■ **What to work on**
Whenever a line in the entries below contains the string "follows", copy that line.
# # # # # # #
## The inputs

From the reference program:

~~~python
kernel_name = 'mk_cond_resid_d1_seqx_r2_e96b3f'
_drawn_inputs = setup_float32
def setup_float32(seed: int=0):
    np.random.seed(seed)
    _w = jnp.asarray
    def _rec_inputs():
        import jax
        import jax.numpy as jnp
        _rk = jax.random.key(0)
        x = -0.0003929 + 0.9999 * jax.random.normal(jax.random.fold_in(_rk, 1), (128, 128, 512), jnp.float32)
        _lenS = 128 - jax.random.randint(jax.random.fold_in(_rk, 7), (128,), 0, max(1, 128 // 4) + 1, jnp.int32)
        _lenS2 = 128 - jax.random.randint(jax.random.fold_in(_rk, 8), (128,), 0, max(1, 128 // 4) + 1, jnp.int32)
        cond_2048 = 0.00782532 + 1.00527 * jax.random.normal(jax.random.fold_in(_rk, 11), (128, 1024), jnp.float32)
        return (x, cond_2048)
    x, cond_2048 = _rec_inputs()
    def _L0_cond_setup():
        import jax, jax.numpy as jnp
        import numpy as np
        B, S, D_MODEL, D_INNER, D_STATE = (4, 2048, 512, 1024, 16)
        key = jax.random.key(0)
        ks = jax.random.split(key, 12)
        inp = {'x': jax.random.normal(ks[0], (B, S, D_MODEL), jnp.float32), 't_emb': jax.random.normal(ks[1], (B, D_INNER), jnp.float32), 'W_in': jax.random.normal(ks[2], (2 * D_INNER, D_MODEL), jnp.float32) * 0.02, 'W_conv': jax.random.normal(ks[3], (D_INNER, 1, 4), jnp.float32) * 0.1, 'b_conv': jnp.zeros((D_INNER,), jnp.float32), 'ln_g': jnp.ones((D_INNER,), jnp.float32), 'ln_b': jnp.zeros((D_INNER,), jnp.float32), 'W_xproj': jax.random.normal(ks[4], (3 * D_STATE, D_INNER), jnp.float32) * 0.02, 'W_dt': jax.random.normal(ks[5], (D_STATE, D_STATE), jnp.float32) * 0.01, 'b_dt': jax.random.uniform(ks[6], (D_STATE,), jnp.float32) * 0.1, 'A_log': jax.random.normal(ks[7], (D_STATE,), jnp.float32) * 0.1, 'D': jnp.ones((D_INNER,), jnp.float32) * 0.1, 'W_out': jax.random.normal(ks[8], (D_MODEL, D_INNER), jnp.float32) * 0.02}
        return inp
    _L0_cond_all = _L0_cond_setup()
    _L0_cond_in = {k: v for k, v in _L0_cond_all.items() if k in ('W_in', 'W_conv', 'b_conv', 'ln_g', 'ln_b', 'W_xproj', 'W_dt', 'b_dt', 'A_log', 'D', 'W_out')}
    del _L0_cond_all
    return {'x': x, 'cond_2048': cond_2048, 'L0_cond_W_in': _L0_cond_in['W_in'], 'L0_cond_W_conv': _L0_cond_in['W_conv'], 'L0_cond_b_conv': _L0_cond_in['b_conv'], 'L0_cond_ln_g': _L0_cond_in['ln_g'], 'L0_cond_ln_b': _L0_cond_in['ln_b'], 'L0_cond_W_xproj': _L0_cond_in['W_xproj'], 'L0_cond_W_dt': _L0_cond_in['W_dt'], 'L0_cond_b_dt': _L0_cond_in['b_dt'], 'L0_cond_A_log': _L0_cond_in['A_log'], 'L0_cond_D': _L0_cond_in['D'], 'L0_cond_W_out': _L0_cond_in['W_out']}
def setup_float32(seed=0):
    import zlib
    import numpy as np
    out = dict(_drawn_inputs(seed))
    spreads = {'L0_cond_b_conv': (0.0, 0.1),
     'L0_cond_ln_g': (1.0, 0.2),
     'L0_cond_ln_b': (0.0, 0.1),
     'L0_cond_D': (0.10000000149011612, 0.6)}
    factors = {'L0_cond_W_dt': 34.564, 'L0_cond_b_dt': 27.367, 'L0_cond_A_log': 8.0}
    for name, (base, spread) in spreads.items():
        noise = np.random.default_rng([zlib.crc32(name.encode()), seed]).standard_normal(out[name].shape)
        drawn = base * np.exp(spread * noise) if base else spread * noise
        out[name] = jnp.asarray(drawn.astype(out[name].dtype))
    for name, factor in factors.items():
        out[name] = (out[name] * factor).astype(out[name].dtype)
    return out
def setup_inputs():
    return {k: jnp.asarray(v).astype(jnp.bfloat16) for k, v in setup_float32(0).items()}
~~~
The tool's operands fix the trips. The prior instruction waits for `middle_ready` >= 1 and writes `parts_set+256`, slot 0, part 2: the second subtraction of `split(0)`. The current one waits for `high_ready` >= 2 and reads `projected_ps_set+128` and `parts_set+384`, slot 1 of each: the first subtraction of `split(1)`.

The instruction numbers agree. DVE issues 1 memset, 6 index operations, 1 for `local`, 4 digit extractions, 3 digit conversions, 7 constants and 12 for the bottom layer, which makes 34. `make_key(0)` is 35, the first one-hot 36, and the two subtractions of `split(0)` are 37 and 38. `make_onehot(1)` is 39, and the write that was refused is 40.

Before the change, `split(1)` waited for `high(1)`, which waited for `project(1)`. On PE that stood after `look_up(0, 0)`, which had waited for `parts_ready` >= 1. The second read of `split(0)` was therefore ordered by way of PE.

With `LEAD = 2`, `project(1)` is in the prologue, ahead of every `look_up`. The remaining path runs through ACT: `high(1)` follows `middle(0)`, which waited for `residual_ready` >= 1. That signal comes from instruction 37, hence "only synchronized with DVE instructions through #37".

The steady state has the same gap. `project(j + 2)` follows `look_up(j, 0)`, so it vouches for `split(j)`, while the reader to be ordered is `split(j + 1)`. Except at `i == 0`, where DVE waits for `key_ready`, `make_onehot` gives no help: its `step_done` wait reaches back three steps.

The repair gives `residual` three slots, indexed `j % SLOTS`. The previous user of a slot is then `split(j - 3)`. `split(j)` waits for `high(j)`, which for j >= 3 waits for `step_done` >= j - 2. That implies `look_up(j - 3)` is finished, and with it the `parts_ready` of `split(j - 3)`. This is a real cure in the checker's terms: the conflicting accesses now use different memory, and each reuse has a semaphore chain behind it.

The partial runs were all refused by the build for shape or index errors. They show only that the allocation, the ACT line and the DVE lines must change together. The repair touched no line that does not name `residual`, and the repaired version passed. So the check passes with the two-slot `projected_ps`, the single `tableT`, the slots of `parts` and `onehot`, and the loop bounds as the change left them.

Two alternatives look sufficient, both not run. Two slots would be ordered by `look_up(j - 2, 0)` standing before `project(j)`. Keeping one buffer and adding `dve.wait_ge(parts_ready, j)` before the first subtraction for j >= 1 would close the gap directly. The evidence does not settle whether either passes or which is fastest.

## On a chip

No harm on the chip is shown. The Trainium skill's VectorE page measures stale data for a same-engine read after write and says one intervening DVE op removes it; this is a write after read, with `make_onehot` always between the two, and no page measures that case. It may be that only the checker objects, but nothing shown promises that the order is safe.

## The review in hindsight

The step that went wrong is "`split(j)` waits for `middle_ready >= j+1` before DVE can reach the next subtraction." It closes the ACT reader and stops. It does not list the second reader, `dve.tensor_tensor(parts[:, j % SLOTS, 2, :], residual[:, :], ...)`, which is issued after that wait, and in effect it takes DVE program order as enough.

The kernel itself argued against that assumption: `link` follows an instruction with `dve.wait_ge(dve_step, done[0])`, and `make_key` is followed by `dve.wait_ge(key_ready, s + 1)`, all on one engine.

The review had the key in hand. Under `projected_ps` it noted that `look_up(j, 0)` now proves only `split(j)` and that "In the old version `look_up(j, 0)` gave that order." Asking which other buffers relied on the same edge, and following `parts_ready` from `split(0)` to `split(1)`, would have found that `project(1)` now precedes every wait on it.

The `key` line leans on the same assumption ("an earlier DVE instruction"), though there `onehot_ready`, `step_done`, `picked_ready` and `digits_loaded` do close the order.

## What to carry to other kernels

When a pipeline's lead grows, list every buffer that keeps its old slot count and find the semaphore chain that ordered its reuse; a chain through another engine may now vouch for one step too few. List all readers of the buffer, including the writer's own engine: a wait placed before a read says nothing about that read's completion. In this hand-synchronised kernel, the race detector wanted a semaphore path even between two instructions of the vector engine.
# # # # # # #
■ **The completed task**
With `LEAD = 2`, `project(1)` is in the prologue, ahead of every `look_up`. The remaining path runs through ACT: `high(1)` follows `middle(0)`, which waited for `residual_ready` >= 1. That signal comes from instruction 37, hence "only synchronized with DVE instructions through #37".
The steady state has the same gap. `project(j + 2)` follows `look_up(j, 0)`, so it vouches for `split(j)`, while the reader to be ordered is `split(j + 1)`. Except at `i == 0`, where DVE waits for `key_ready`, `make_onehot` gives no help: its `step_done` wait reaches back three steps.
The kernel itself argued against that assumption: `link` follows an instruction with `dve.wait_ge(dve_step, done[0])`, and `make_key` is followed by `dve.wait_ge(key_ready, s + 1)`, all on one engine.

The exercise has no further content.